Parable of the Sower (5/5)

The entire time I was reading this, I kept thinking of two other books: McCarthy's The Road and Herbert's Dune. It is vaguely post-apocalyptic, with a small group of people traveling along a dangerous road toward some vague hope of prosperity. At the same time, the protagonist is actively working on creating a new religion. Much of that is done out of sight of the other characters, as journal entries that the reader sees. The "apocalypse" that took place seems to be a combination of political failure and climate change (it is set in mid- to late 2020s California).

It's hard to say what genre this is. It is generally classified as sci-fi, I think, which is fair enough. The protagonist, and a few others, are "sharers" who can perceive other people's pleasure or pain.

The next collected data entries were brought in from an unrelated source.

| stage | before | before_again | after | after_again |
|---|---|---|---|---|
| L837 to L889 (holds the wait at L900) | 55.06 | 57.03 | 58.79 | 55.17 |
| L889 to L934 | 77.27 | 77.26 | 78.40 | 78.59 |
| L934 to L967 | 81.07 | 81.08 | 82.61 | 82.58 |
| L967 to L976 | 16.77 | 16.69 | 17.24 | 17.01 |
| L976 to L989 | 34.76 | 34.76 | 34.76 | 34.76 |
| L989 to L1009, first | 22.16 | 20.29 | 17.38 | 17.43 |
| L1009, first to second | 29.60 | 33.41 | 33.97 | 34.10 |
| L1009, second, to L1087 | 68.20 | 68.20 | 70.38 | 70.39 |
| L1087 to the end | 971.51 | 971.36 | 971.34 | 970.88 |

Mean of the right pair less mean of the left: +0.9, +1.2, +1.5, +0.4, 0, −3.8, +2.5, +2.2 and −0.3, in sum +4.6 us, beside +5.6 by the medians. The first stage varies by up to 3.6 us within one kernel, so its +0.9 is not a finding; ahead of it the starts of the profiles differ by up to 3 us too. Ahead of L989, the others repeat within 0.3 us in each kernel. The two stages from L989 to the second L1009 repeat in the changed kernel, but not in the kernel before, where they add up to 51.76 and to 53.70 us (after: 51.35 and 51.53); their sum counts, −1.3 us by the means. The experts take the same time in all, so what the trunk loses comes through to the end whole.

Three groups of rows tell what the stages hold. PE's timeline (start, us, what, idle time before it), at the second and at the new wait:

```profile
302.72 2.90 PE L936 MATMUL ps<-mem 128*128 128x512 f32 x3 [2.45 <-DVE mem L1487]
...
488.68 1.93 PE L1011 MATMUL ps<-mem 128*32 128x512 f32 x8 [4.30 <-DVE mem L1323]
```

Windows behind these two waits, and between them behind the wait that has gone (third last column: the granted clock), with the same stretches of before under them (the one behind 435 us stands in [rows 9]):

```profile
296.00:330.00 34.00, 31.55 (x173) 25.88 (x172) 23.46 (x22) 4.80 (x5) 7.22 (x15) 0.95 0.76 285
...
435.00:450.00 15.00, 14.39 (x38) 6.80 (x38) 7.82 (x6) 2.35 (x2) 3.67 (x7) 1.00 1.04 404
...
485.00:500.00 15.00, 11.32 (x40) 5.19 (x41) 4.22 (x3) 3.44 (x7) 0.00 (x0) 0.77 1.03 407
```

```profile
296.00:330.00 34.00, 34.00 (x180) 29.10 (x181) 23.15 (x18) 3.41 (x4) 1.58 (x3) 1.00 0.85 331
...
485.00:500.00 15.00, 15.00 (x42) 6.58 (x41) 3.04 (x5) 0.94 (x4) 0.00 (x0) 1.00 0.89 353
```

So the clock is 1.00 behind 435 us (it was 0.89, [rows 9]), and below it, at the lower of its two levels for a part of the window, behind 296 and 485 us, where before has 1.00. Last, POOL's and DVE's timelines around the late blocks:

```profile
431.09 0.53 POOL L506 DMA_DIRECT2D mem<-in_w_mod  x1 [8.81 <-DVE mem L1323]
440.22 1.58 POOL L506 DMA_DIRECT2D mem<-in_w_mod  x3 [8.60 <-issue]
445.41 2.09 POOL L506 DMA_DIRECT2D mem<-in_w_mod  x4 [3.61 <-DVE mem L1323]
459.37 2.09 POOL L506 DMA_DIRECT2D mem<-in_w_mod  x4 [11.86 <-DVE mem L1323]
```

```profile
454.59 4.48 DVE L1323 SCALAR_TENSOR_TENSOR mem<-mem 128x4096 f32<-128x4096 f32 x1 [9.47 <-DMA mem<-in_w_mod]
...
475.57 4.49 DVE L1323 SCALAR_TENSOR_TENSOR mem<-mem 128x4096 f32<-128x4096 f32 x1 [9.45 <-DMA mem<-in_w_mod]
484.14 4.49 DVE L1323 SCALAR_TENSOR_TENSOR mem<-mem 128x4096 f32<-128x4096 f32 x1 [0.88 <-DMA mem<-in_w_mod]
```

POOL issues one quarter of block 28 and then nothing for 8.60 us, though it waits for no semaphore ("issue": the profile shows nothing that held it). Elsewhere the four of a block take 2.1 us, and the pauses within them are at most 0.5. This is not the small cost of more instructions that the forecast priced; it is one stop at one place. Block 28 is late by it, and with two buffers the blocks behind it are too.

It's explicitly not a superpower but a side-effect of a certain pharmaceutical drug. There are also some people addicted to a drug that makes them crave seeing fire, so they go around burning things. The technology is vague. They have some things we don't but other things, like mobile communication, is largely absent (it shows up in the sequel).

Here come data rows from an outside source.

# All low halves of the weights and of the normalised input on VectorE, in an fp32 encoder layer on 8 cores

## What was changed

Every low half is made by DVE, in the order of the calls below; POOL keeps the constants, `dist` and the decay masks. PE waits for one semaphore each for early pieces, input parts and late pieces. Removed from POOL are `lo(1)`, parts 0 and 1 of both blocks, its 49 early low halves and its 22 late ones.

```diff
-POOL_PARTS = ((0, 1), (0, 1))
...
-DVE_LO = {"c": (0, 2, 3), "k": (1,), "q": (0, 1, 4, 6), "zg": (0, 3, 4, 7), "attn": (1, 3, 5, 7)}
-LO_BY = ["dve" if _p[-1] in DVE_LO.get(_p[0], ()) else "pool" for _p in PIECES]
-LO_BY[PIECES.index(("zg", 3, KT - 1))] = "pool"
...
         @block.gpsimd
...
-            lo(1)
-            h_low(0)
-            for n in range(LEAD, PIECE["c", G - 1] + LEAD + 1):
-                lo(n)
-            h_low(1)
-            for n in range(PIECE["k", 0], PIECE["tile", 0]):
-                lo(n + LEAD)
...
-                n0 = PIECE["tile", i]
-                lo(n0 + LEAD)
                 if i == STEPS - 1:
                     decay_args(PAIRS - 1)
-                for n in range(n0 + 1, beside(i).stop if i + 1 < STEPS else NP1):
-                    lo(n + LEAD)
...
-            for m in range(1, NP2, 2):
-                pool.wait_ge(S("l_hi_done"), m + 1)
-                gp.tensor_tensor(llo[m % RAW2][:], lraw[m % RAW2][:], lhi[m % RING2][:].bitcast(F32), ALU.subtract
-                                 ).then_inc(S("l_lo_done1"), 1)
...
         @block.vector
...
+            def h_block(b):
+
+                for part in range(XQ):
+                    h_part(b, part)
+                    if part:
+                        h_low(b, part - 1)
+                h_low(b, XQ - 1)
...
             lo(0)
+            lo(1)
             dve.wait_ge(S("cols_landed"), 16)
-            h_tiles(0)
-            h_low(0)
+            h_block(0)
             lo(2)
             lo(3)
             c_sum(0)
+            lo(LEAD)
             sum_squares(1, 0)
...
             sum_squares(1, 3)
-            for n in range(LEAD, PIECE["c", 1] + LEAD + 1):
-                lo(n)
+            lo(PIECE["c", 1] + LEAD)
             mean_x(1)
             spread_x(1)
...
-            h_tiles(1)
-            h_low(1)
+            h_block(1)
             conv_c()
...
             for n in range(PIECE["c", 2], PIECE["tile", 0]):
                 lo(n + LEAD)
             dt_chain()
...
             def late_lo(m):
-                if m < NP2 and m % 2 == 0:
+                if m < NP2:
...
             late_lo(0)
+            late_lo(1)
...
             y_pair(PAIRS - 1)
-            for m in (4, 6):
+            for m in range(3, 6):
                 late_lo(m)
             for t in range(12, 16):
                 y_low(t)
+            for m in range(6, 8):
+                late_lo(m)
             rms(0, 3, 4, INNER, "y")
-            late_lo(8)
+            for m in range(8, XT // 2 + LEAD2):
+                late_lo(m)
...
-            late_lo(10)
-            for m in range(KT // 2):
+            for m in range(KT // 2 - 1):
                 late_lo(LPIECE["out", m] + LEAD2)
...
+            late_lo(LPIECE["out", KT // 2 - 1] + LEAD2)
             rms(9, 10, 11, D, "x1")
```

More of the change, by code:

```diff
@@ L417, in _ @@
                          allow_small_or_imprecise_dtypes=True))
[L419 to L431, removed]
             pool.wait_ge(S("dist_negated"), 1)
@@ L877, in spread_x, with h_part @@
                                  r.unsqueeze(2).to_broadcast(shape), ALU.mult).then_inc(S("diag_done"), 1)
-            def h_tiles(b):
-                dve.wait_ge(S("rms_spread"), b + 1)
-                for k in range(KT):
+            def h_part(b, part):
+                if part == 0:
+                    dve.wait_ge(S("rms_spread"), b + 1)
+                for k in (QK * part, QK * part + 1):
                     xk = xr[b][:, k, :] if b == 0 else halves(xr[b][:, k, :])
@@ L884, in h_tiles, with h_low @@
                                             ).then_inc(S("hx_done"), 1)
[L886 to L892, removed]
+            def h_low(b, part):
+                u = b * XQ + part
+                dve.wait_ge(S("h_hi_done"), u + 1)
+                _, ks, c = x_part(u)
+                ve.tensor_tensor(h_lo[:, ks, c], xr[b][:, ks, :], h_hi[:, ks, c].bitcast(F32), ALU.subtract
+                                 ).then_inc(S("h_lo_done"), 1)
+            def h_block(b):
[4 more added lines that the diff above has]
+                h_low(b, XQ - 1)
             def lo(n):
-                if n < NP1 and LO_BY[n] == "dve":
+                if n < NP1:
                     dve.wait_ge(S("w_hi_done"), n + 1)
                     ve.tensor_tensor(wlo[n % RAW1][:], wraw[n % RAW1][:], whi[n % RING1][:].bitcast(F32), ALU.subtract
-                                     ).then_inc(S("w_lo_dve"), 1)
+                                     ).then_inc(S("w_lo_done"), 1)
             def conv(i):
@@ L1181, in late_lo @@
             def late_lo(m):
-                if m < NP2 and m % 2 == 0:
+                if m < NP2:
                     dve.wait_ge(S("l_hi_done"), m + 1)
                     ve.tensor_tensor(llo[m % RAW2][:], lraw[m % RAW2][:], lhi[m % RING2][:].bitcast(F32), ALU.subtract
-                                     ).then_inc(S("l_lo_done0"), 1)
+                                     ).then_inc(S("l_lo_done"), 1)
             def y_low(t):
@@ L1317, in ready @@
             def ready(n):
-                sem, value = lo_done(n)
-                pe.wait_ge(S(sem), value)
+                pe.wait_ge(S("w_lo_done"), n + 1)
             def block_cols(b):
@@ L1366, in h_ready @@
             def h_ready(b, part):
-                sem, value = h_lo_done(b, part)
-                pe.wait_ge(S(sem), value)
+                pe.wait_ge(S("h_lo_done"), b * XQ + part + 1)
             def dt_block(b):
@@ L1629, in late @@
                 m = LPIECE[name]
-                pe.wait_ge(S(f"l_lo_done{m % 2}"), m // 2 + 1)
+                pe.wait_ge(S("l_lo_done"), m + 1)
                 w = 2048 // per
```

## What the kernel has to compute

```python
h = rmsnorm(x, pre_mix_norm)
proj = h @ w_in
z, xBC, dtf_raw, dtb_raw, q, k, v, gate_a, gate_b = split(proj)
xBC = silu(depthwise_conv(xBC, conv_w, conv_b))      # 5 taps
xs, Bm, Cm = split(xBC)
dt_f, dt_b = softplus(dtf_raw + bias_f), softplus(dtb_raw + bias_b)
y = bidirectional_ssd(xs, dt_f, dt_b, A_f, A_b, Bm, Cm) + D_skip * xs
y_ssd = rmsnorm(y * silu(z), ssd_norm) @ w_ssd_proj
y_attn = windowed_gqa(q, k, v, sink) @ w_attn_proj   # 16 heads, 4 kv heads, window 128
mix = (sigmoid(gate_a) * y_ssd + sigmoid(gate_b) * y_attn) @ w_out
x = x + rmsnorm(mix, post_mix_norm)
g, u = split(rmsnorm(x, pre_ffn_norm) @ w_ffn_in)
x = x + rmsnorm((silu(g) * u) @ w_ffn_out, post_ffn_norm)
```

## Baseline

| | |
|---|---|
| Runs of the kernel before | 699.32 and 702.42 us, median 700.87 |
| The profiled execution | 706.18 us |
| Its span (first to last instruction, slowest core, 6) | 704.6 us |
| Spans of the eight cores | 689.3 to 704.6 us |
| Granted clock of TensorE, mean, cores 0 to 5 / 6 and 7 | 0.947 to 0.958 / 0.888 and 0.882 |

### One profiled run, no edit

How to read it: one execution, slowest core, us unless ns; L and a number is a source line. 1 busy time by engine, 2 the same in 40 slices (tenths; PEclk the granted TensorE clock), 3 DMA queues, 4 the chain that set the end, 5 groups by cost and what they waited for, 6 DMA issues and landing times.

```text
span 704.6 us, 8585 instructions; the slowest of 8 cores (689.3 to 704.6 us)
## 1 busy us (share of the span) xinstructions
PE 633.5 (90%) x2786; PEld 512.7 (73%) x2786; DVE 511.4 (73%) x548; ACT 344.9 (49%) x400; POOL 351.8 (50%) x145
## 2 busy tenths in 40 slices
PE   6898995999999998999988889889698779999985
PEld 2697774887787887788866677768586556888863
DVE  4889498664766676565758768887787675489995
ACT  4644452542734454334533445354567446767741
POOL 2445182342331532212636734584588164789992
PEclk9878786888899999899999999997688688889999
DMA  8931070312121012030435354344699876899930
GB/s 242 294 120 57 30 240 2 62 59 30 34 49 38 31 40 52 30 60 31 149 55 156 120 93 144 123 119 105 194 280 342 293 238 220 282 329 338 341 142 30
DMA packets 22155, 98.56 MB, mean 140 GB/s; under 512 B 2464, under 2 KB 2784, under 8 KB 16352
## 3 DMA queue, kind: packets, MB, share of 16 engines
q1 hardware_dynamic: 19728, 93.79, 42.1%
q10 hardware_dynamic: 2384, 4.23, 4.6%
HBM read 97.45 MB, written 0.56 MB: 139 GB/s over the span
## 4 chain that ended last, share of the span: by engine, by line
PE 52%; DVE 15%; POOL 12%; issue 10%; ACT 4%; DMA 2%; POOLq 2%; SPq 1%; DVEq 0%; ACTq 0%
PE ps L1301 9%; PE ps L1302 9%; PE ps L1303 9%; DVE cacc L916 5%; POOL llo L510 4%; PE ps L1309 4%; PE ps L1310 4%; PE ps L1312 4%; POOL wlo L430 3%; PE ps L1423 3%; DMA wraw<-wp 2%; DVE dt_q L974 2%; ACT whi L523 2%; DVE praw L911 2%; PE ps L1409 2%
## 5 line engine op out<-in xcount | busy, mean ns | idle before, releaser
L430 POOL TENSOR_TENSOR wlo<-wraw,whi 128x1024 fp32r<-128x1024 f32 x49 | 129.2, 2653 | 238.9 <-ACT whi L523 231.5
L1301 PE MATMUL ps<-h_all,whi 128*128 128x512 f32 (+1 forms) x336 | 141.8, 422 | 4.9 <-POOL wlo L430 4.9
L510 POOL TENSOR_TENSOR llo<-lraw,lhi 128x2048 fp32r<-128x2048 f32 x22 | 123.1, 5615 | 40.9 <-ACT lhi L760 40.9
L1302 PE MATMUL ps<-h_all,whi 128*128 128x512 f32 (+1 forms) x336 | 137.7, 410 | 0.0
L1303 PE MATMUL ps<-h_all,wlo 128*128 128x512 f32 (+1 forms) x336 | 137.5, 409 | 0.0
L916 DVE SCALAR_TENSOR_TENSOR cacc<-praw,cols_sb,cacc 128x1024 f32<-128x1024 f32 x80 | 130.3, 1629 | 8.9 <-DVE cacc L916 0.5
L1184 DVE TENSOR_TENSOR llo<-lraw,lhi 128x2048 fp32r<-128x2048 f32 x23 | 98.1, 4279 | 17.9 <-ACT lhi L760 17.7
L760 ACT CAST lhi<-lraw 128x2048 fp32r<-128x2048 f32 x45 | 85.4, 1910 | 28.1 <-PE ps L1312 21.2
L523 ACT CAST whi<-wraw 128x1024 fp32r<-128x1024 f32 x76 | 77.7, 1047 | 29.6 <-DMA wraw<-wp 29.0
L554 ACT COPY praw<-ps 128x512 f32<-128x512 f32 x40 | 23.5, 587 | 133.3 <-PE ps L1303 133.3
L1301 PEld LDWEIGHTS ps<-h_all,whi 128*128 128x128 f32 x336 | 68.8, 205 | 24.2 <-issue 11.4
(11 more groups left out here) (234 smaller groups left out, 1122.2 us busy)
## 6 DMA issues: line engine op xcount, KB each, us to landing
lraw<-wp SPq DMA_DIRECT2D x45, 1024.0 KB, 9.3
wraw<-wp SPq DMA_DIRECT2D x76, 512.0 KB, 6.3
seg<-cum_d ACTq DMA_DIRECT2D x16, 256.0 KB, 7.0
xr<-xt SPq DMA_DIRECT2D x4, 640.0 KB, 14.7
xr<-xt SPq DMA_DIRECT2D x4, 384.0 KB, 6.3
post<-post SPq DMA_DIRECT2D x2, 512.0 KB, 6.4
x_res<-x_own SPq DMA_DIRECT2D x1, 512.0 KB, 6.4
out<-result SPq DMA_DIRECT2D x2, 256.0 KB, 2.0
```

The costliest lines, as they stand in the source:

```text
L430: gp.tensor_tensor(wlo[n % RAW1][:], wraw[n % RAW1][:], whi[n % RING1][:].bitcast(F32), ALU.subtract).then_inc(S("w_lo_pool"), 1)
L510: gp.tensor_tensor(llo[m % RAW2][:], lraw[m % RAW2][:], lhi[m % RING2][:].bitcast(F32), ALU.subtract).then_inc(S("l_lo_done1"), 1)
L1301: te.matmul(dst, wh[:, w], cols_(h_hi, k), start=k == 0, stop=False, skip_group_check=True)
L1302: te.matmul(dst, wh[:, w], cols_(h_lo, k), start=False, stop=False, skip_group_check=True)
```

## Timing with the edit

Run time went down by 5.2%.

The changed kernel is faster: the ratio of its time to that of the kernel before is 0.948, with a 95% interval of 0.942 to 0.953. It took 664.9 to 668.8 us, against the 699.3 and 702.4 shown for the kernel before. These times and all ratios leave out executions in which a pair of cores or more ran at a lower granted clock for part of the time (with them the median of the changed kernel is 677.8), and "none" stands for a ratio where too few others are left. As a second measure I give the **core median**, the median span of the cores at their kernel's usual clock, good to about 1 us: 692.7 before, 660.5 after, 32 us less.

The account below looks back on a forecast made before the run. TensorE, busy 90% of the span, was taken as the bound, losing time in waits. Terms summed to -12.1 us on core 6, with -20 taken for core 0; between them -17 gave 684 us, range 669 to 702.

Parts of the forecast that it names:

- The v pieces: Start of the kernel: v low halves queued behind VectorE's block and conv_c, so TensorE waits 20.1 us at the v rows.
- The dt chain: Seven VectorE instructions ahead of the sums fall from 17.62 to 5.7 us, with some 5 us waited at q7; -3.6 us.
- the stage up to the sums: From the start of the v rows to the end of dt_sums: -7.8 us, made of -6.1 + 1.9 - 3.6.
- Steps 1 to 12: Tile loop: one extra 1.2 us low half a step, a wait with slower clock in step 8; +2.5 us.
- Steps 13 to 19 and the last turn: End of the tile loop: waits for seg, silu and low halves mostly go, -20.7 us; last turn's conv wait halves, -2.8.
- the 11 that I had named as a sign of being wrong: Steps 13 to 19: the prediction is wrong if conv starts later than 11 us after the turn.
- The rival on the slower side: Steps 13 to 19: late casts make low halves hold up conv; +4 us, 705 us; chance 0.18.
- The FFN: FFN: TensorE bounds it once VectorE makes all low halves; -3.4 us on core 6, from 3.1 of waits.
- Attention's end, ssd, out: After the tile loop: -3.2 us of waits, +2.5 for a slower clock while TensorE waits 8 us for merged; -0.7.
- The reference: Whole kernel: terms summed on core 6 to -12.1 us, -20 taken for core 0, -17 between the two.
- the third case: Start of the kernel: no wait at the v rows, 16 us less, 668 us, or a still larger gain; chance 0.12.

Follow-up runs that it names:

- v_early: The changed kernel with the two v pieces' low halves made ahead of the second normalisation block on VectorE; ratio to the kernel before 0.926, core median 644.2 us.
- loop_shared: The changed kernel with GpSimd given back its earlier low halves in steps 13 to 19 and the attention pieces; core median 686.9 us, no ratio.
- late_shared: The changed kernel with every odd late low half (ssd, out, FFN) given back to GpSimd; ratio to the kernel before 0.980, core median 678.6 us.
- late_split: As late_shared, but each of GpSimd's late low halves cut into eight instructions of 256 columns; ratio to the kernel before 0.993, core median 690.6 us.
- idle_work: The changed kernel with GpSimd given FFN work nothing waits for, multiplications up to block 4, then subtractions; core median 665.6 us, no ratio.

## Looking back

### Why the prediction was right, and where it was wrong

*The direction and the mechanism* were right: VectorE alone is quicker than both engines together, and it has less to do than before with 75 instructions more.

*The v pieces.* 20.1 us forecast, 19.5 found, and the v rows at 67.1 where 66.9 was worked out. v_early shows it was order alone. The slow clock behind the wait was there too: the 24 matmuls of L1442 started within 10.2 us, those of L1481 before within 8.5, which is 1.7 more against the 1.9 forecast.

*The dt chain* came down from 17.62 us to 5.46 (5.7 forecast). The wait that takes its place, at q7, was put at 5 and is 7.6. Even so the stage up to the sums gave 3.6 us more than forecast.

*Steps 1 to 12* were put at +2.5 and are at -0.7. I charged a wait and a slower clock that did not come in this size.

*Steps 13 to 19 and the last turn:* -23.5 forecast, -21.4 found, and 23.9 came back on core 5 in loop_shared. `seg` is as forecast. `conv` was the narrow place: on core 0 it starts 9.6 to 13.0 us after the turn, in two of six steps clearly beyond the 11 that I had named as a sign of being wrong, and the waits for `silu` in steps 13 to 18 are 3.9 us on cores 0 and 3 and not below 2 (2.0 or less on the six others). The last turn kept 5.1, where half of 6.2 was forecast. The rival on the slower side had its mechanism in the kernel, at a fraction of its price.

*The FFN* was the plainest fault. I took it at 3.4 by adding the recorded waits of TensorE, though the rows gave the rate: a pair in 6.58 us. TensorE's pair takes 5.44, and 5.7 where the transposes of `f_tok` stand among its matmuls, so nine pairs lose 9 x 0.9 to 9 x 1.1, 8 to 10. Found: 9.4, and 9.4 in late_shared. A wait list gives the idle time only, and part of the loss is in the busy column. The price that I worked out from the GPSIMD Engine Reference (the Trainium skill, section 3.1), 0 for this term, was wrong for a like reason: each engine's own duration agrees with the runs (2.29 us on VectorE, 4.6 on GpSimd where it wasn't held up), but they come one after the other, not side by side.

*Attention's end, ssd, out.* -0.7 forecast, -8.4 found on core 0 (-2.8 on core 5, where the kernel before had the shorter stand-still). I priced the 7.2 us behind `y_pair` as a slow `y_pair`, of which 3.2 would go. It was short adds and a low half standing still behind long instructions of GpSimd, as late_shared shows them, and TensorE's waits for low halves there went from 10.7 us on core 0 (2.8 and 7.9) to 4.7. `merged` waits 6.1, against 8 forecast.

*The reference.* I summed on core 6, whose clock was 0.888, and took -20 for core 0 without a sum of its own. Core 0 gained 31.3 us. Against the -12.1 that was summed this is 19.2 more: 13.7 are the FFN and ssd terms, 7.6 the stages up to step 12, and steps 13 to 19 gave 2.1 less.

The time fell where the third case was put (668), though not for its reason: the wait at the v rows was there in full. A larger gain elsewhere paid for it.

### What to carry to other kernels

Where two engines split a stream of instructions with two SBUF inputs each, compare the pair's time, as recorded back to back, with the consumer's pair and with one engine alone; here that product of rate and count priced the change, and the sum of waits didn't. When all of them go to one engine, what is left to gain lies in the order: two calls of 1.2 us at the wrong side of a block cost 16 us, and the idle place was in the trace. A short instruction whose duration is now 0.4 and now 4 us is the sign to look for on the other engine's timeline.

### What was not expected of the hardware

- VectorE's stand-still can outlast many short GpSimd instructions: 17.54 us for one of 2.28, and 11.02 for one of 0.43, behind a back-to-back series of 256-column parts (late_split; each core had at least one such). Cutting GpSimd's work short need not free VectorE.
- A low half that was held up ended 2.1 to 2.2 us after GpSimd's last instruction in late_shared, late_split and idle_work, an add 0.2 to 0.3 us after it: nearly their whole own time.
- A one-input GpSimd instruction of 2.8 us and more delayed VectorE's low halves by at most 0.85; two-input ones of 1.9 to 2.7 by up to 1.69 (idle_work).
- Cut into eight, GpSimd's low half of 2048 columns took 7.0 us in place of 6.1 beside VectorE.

Parable of the Talents (4/5)

Here, Butler leans much more directly into the political nature of the apocalypse. Now, the story is told by Olamina, the protagonist from the Parable of Sowers, and her daughter Larkin/Asha. The US has been taken over by the Christian America, an extremist Christian organization that opposes the "heathens" like the members of Earthseed. I really wasn't expecting this based on the first book. It gets into slavery (which returns to the US thanks to the folks of CA), religion, cults, etc. and does a good job of it. I mostly didn't like the structure of the book, told from two perspectives. Larkin's voice has hindsight, while Olamina's doesn't, and the tension between those was frustrating at times. I was also a little put off knowing that there was another book planned but Butler died before finishing it. It would have been great to see Earthseed spreading to the stars.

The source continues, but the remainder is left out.